Transforming a formula object into a list with the variables and their names for the beta regression model of the bayesbr package.
formula(formula, data = NULL)symbolic description of the model (of type y ~ x or y ~ x | z;).
Data frame with regression observations
A list containing the following items:
A matrix containing the covariates for theta of the model,
A matrix containing the covariates of the model for zeta
The name passed in the call to the bayesbr function for the variable response,
The name passed in the call to the bayesbr function for the covariates for theta,
The name passed in the call to the bayesbr function for covariates for zeta.
The form of the formula used for the Bayesbr package follows the pattern proposed in Formula. The expression y ~ represents that y is the response variable of the beta regression, everything to the right of the ~ operator represents covariates or intercepts for the parameter \(\theta\) or \(\zeta\) of the variable response .
The + operator adds one more explanatory covariate for the parameter,the operator : indicates interaction between variables adjacent to the operator,
operator * adds the variables adjacent to the operator as covariable and the interaction between them
the operator | represents that the next covariates are explanatory
for \(\zeta\) and those that were before the operator are explanatory
for \(\theta\). So, in the formula y ~ x1 + x2 | x3 + x4 x1 and x2
are the covariates for the parameter \(\theta\) and x3 and x4 are the
covariates of \(\zeta\). \(\theta\) and \(\zeta\) are parameters
of the variable y answer. The numbers 1 and 0 represent, respectively,
the presence or not of the intercept in the construction of the model.

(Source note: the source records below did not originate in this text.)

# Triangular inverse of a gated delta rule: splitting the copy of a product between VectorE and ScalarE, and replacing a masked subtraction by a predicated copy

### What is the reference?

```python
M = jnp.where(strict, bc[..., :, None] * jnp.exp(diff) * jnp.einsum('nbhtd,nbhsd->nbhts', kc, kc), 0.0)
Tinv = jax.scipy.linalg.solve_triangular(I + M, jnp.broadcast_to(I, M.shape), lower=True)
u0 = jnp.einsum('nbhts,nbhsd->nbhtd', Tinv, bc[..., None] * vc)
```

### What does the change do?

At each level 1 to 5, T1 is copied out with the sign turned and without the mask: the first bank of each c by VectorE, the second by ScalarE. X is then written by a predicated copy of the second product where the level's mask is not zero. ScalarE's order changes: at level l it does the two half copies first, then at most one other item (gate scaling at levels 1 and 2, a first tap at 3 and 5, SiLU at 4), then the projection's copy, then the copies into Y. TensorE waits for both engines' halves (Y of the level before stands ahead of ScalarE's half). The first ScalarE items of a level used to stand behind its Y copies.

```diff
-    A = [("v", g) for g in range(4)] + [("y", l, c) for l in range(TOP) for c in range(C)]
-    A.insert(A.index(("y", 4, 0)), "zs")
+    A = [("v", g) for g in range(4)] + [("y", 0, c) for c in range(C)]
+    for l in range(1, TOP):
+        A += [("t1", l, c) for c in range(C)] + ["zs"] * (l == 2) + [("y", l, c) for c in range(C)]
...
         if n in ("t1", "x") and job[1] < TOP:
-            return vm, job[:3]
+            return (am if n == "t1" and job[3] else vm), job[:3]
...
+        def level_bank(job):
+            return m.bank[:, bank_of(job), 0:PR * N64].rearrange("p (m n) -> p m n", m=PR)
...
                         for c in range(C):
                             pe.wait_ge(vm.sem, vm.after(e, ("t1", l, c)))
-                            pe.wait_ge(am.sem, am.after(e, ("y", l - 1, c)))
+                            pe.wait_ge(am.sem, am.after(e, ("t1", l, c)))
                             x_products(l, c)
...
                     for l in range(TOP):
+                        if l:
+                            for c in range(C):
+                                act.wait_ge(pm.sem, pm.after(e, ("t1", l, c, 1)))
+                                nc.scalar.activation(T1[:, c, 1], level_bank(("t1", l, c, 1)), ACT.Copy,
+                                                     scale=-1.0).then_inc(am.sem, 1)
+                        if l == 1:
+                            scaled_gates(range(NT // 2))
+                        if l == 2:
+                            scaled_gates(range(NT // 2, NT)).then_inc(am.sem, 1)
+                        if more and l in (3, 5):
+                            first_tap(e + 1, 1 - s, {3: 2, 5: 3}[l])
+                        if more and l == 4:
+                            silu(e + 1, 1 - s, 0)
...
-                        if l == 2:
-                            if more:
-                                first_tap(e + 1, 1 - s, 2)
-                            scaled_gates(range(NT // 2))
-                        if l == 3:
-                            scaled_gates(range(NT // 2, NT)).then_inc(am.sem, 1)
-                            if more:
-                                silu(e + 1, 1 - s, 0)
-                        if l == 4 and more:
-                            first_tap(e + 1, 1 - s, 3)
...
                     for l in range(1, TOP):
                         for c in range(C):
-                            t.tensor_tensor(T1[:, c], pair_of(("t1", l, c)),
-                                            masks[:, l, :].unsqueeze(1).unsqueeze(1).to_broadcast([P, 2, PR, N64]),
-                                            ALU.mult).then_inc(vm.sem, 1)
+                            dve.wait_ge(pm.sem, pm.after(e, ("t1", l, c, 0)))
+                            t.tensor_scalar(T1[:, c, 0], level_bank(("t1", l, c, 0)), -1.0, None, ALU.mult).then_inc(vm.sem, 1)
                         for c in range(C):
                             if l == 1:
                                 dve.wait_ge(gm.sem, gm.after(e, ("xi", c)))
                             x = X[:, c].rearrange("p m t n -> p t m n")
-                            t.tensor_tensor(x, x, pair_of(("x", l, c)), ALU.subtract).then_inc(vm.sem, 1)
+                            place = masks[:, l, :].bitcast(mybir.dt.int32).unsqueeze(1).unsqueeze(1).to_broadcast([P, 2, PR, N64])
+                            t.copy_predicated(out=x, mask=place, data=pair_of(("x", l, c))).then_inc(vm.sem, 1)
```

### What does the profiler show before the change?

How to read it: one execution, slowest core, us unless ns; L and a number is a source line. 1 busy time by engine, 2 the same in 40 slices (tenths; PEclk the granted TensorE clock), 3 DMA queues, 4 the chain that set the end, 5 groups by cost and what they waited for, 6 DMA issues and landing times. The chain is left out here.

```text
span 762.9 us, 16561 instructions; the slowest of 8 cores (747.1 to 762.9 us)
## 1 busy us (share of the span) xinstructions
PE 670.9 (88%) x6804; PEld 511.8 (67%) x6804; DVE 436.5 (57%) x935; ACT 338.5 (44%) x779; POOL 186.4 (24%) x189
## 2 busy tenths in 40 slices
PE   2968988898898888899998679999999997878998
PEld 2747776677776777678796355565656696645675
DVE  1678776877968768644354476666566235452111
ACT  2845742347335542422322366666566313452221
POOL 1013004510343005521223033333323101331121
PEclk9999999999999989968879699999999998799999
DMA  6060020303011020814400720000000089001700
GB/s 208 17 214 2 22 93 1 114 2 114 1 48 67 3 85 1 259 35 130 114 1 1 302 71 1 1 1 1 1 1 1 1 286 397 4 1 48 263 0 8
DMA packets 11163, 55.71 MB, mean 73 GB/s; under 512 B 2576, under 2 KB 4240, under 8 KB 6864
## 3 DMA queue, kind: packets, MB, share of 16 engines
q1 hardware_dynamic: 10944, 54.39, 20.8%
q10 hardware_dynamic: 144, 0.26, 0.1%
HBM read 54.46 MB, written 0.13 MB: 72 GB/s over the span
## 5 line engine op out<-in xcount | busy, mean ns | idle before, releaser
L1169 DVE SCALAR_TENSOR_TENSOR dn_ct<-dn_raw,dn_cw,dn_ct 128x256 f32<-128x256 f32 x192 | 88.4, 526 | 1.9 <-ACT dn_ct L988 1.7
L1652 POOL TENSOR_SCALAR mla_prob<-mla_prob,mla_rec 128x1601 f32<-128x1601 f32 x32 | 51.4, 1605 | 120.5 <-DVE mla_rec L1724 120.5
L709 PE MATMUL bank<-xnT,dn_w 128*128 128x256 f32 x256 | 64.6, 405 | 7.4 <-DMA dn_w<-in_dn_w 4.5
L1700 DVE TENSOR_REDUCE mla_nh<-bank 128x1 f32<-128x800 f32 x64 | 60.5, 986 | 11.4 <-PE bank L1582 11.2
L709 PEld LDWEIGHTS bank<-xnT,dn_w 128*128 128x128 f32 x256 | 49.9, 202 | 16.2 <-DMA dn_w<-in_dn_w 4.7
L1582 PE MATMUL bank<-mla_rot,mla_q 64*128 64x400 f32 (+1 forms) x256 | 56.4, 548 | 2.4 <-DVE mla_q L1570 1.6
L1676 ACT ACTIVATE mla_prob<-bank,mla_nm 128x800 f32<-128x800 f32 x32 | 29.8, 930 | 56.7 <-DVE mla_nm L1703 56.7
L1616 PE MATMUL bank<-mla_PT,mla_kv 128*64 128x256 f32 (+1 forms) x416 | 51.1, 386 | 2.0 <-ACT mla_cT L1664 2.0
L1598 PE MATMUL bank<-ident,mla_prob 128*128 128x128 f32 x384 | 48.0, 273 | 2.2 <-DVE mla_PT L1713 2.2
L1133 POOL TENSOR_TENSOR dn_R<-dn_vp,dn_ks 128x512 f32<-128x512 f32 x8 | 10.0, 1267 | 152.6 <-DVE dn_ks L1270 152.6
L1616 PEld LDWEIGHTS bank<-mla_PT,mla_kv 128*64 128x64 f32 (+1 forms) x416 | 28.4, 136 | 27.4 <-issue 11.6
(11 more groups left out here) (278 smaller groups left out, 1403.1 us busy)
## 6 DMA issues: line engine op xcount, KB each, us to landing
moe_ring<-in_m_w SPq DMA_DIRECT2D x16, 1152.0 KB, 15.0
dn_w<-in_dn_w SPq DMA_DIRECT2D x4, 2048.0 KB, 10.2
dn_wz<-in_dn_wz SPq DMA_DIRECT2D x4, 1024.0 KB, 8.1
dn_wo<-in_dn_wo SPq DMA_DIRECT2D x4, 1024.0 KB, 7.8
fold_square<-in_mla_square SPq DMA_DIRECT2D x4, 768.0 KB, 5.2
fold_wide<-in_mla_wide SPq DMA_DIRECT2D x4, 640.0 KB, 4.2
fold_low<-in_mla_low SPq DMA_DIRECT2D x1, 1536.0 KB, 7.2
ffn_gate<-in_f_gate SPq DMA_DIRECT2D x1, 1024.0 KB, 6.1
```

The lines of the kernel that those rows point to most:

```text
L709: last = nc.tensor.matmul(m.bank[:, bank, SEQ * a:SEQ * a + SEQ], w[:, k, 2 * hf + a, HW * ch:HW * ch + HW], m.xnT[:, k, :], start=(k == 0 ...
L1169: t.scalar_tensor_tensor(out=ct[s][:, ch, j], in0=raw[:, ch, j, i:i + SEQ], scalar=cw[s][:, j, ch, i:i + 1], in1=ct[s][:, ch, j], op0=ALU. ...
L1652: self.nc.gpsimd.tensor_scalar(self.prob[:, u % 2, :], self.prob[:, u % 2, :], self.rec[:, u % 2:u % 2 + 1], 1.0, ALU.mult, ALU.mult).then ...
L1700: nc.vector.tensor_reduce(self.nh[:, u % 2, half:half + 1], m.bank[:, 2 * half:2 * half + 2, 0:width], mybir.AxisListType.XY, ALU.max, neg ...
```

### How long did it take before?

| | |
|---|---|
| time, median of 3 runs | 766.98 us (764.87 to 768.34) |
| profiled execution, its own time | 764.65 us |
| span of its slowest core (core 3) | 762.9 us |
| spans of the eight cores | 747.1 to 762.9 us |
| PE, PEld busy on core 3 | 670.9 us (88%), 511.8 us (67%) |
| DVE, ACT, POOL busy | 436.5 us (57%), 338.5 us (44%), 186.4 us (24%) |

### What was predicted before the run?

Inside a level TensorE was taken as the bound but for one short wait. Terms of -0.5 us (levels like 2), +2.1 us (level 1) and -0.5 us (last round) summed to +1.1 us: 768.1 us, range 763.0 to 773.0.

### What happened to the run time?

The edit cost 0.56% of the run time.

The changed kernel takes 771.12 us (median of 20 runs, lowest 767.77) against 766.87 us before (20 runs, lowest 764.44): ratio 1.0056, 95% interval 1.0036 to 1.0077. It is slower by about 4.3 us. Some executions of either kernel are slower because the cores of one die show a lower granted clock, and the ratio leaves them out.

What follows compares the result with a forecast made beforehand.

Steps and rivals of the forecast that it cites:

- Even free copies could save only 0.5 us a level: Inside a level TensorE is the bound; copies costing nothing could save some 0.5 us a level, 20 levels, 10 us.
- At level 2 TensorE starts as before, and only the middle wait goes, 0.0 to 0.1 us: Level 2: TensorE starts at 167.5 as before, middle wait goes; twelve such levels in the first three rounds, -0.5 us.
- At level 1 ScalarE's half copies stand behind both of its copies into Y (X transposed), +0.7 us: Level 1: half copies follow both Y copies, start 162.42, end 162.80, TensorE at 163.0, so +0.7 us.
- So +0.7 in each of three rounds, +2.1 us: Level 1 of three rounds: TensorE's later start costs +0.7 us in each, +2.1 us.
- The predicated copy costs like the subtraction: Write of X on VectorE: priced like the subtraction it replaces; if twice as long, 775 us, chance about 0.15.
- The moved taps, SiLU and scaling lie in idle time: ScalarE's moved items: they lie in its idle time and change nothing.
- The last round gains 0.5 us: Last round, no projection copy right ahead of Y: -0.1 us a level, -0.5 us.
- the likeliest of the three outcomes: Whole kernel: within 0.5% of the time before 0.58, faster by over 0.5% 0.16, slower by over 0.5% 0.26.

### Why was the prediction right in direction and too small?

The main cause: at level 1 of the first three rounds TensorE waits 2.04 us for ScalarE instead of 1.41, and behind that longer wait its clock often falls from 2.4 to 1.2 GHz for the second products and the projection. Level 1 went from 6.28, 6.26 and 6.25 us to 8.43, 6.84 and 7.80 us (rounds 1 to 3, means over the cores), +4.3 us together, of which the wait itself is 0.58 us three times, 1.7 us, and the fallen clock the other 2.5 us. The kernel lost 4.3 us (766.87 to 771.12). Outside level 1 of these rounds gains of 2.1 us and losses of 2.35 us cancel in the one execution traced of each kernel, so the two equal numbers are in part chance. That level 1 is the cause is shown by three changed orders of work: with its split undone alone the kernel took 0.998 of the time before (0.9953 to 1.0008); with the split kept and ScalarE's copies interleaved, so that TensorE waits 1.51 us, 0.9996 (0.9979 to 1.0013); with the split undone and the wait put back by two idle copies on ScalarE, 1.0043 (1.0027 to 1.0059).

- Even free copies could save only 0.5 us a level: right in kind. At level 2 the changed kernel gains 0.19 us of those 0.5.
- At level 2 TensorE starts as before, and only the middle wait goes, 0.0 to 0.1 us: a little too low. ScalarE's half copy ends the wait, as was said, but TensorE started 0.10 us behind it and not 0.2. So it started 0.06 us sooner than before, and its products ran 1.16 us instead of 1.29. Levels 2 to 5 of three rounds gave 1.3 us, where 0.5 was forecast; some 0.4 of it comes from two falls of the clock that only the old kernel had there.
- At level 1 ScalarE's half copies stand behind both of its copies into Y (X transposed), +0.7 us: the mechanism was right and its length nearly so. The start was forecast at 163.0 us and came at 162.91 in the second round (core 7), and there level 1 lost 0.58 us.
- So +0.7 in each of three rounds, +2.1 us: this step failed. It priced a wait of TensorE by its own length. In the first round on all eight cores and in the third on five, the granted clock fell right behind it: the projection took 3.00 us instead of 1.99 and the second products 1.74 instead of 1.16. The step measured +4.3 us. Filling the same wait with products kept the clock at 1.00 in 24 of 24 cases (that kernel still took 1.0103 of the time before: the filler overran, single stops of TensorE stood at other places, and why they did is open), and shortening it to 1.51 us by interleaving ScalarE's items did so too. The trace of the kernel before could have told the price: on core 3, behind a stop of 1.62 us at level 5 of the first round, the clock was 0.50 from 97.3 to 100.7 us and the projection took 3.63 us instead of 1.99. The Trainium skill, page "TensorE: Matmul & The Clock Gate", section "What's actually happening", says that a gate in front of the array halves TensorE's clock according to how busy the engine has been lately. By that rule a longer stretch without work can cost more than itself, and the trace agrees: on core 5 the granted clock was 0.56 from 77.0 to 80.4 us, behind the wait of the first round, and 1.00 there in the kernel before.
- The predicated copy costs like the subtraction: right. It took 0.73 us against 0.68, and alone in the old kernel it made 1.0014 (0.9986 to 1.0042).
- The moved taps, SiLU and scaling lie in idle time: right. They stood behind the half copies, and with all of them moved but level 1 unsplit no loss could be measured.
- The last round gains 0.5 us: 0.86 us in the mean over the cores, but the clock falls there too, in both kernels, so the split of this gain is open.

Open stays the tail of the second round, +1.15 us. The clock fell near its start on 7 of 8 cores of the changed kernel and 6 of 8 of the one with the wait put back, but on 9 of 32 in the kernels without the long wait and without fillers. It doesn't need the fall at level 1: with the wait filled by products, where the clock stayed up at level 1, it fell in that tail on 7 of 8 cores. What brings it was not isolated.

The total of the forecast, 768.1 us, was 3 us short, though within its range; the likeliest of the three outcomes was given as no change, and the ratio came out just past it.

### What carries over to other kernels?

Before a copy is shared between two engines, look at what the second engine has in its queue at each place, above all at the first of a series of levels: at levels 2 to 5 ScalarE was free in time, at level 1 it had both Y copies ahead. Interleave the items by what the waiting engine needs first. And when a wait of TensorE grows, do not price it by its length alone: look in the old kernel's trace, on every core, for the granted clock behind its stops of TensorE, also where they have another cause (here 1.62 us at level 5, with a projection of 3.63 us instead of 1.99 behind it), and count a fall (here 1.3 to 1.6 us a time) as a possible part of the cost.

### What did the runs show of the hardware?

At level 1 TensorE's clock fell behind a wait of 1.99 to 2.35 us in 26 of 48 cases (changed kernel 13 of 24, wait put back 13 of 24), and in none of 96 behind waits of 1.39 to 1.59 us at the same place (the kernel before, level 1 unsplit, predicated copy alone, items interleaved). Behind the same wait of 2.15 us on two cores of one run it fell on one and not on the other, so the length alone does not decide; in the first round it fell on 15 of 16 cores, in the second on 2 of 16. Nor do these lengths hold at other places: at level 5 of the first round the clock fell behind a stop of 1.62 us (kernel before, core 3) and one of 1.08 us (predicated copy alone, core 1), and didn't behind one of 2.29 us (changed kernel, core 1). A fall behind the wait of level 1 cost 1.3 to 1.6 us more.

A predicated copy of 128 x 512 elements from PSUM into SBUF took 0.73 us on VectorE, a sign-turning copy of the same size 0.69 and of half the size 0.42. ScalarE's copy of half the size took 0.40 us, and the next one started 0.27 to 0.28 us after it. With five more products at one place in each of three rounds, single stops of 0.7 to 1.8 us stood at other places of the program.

By default, the intercept is included, so the number 1 is
necessary only when the user wants to include only the intercept for
the estimation of the parameter in question. Here are some examples:
y ~ 0 | x1: No estimate for \(\theta\)
y ~ 1 | 0 + x2: The estimation for \(\theta\) will be made only with the intercept, and the estimation for \(\zeta\) will not use the intercept only the covariable x2
y~ x3*x4 | x5:x6: The estimation for \(\theta\) will be with the covariables x3 and x4 and the interaction between them, and the estimation for \(\zeta\) will be the interaction between variables x5 and x6.
The variables passed to the formula can be environment variables or columns of a dataframe, in which case the dataframe must be informed.